Work order: What lines in the records below hold the string "window"? Please show them.

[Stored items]
▬▬▬▬▬▬▬▬▬▬

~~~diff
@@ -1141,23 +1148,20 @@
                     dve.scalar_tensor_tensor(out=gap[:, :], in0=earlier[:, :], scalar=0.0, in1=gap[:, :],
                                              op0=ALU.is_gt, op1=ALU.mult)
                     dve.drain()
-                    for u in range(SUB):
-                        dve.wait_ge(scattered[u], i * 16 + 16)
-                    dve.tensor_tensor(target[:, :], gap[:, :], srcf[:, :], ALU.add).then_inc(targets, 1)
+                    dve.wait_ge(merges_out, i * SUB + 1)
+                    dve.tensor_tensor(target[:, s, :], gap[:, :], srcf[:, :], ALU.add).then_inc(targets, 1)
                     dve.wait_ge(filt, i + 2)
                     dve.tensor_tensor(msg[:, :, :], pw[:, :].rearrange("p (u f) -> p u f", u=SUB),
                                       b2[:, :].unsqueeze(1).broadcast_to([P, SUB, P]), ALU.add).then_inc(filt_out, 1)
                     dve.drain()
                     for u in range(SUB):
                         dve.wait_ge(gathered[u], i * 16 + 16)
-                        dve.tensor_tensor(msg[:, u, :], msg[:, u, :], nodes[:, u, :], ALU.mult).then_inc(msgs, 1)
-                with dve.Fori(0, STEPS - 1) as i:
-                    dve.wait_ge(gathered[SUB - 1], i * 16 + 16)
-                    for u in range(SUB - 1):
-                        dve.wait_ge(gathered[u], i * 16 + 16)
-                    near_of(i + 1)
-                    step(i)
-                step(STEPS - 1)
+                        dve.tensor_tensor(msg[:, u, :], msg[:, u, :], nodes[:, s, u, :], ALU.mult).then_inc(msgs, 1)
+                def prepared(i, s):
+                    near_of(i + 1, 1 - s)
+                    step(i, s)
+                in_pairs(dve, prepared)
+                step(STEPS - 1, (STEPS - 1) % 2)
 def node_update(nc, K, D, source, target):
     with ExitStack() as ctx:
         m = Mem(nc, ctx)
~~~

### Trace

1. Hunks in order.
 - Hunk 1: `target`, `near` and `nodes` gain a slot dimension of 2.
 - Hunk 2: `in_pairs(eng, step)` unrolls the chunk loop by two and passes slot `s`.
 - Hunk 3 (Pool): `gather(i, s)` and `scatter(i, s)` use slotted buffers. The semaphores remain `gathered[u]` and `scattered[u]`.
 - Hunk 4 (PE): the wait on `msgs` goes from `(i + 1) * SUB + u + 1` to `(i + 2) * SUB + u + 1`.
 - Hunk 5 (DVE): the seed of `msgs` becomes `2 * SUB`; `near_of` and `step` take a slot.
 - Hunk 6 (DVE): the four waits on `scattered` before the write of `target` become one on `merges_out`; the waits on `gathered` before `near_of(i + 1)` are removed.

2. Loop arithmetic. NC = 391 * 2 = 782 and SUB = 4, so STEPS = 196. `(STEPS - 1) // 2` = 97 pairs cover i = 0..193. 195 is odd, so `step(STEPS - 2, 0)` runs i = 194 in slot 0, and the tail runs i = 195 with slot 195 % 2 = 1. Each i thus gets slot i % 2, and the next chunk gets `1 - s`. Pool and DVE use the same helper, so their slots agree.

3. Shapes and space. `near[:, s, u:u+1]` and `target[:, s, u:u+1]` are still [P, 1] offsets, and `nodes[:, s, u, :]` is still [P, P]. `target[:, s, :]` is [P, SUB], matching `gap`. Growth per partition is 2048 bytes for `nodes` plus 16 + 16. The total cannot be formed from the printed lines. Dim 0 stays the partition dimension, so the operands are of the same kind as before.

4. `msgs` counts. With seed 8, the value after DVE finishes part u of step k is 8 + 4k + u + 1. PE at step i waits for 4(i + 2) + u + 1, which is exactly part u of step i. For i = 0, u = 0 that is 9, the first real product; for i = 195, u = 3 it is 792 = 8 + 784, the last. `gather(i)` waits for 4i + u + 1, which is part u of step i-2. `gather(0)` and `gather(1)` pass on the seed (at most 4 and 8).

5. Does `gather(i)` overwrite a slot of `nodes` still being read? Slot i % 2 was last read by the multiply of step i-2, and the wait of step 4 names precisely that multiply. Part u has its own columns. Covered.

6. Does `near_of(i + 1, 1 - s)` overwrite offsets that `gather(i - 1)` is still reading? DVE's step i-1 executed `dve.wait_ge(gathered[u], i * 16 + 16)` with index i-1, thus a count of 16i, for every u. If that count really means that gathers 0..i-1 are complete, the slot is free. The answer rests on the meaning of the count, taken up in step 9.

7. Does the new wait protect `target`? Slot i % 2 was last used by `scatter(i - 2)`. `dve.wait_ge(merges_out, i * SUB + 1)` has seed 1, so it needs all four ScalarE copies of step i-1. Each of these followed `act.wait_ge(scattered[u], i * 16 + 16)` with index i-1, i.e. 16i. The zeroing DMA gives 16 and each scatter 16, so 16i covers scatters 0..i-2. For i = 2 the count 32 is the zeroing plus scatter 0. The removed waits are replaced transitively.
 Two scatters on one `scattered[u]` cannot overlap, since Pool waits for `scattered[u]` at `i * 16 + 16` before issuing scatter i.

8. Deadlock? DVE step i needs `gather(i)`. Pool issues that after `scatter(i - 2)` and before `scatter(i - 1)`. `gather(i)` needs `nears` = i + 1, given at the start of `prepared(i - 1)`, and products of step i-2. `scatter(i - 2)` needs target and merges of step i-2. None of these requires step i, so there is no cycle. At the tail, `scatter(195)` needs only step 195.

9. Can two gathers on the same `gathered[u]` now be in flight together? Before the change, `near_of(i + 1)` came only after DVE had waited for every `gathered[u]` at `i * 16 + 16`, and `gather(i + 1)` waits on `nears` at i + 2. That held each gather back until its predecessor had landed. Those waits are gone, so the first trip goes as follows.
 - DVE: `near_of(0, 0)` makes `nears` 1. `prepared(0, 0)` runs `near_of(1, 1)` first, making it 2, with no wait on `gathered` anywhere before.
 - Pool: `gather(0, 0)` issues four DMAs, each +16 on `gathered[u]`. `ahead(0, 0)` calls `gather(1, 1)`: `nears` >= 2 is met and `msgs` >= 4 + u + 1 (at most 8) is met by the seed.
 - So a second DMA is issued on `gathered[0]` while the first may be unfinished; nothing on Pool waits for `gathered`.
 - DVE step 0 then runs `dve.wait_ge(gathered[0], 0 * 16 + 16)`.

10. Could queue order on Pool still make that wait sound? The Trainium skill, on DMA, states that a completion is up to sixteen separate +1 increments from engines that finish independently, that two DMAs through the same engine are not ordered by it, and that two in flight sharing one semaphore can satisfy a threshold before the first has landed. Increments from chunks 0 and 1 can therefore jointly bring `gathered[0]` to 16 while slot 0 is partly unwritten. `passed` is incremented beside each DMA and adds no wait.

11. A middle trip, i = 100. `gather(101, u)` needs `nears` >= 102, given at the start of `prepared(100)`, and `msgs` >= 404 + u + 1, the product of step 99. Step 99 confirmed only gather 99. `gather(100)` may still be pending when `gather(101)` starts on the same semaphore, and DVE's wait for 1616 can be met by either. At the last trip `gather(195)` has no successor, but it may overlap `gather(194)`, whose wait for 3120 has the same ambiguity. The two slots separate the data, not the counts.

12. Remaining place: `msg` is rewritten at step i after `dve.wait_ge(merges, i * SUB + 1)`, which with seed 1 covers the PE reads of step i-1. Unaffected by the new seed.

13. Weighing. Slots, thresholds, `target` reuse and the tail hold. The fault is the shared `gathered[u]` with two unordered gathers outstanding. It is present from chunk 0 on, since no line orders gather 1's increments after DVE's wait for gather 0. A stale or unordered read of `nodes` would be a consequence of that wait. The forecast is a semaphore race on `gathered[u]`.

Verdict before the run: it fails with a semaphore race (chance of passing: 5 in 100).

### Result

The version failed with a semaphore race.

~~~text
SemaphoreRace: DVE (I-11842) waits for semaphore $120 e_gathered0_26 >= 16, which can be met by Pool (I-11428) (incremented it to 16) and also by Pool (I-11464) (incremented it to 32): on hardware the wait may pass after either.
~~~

▬▬▬▬▬▬▬▬▬▬

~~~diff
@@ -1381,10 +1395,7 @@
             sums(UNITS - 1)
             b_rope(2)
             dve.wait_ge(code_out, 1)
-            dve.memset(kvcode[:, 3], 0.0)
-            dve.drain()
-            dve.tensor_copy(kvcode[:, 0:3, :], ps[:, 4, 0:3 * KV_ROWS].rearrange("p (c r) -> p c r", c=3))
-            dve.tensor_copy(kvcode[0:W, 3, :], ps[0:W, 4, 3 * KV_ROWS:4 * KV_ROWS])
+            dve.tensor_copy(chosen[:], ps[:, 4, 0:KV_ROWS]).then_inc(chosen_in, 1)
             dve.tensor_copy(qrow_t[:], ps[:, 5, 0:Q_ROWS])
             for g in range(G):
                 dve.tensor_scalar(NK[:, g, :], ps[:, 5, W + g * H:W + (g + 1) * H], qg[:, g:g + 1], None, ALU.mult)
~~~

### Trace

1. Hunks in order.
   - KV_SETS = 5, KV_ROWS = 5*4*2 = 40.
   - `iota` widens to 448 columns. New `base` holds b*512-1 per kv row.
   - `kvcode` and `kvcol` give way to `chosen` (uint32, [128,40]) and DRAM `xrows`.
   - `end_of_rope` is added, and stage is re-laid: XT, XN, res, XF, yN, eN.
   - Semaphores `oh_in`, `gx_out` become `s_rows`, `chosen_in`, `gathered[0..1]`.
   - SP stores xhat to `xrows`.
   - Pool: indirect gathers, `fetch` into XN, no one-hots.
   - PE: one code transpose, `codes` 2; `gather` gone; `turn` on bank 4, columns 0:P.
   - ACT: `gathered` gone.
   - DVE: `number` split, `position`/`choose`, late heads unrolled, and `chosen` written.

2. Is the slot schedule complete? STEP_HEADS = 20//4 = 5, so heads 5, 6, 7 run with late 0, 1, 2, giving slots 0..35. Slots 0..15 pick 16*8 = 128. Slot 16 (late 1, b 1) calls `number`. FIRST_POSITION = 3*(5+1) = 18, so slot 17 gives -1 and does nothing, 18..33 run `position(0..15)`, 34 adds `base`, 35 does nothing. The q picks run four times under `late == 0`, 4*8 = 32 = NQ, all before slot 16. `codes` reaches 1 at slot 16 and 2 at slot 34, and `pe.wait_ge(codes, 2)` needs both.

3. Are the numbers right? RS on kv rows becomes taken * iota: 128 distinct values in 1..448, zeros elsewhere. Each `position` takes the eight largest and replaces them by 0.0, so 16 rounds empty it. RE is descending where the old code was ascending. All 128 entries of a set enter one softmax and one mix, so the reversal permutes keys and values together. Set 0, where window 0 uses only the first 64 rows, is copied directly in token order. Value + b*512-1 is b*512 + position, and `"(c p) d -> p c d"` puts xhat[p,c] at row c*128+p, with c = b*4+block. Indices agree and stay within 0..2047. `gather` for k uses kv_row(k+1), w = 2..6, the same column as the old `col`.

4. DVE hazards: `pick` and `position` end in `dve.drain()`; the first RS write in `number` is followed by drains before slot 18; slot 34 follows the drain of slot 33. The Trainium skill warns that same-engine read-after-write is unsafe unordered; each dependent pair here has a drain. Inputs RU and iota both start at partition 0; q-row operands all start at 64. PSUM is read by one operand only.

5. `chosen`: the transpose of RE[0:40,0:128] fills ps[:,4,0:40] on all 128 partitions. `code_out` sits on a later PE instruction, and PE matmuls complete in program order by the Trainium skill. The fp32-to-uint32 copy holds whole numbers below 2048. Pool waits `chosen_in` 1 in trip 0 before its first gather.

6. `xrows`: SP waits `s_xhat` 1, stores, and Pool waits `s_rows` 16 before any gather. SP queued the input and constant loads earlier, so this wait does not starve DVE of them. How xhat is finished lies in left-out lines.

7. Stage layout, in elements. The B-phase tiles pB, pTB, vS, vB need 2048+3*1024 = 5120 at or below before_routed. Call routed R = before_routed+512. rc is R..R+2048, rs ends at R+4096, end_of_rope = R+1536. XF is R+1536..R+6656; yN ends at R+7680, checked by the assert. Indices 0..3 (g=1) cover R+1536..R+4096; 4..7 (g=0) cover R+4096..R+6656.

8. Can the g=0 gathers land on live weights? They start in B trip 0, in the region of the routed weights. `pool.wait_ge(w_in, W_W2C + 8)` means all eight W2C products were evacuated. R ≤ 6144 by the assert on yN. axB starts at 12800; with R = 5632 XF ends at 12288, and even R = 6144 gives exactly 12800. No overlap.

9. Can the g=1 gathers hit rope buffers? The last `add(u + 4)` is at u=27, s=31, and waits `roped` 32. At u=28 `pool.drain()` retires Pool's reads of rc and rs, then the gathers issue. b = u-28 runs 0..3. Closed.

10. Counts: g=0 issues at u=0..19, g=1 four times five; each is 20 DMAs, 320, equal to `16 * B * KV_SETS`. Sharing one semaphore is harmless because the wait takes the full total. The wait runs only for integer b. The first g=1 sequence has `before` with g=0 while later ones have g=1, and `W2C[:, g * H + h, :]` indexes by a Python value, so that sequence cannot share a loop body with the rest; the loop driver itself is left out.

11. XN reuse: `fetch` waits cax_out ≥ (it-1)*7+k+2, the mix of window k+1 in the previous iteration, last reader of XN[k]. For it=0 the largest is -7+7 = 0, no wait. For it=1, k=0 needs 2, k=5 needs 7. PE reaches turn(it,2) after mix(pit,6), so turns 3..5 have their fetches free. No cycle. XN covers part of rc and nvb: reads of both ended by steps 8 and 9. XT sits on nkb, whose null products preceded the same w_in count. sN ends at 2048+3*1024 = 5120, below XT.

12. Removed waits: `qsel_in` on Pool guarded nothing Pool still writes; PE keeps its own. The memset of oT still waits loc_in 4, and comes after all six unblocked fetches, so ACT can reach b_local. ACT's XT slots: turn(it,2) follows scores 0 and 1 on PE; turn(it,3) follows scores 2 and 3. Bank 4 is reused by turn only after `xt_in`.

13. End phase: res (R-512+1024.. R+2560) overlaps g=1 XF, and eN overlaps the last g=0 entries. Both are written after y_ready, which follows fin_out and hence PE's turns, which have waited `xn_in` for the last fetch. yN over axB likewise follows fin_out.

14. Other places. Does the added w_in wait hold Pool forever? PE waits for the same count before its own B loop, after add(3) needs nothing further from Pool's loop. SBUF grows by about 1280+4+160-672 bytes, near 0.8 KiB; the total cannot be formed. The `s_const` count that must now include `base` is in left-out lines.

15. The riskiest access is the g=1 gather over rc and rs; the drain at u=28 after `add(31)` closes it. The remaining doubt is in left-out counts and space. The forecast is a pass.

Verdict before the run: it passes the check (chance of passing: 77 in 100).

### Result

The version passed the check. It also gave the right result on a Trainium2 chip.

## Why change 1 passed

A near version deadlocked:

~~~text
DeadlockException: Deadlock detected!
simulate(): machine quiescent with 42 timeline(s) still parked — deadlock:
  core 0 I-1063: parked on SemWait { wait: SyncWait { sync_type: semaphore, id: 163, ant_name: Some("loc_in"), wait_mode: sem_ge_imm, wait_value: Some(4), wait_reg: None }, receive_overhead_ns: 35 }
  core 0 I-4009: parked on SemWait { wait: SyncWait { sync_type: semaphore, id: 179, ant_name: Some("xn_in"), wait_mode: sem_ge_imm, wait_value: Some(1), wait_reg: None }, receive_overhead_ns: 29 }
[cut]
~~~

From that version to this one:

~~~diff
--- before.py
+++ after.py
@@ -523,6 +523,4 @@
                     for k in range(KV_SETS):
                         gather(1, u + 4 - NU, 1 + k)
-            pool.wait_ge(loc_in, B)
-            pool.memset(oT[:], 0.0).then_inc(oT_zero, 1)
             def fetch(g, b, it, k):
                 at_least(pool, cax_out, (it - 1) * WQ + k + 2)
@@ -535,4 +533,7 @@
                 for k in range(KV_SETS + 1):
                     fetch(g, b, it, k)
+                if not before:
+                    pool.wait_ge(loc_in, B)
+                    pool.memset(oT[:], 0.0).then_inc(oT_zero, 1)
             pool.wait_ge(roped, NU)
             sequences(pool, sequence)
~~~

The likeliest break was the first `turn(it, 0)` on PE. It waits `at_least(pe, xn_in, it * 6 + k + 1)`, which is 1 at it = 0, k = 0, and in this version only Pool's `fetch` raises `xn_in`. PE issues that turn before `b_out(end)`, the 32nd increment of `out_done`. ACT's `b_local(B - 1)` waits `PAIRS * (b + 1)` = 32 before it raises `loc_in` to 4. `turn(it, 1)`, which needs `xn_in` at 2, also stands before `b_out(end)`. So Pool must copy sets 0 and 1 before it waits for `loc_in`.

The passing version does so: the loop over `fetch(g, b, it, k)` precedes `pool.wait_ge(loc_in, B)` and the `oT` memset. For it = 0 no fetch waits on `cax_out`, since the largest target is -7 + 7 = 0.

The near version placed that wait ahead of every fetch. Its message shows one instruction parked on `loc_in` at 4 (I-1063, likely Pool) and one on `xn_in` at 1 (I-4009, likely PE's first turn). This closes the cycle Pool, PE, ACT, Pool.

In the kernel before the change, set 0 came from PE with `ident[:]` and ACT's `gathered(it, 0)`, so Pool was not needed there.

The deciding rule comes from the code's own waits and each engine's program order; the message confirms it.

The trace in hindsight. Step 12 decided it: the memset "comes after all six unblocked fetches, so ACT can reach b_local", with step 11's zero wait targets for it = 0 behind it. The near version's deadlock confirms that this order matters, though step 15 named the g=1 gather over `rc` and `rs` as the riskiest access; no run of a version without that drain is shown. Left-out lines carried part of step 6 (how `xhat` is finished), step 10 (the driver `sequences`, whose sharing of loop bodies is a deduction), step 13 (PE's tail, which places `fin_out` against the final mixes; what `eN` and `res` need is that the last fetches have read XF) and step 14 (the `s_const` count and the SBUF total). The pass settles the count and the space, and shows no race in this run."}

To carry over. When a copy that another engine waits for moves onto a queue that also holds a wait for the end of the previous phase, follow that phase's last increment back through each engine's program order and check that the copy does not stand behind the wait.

▬▬▬▬▬▬▬▬▬▬

Result for this task:
3. Are the numbers right? RS on kv rows becomes taken * iota: 128 distinct values in 1..448, zeros elsewhere. Each `position` takes the eight largest and replaces them by 0.0, so 16 rounds empty it. RE is descending where the old code was ascending. All 128 entries of a set enter one softmax and one mix, so the reversal permutes keys and values together. Set 0, where window 0 uses only the first 64 rows, is copied directly in token order. Value + b*512-1 is b*512 + position, and `"(c p) d -> p c d"` puts xhat[p,c] at row c*128+p, with c = b*4+block. Indices agree and stay within 0..2047. `gather` for k uses kv_row(k+1), w = 2..6, the same column as the old `col`.
11. XN reuse: `fetch` waits cax_out ≥ (it-1)*7+k+2, the mix of window k+1 in the previous iteration, last reader of XN[k]. For it=0 the largest is -7+7 = 0, no wait. For it=1, k=0 needs 2, k=5 needs 7. PE reaches turn(it,2) after mix(pit,6), so turns 3..5 have their fetches free. No cycle. XN covers part of rc and nvb: reads of both ended by steps 8 and 9. XT sits on nkb, whose null products preceded the same w_in count. sN ends at 2048+3*1024 = 5120, below XT.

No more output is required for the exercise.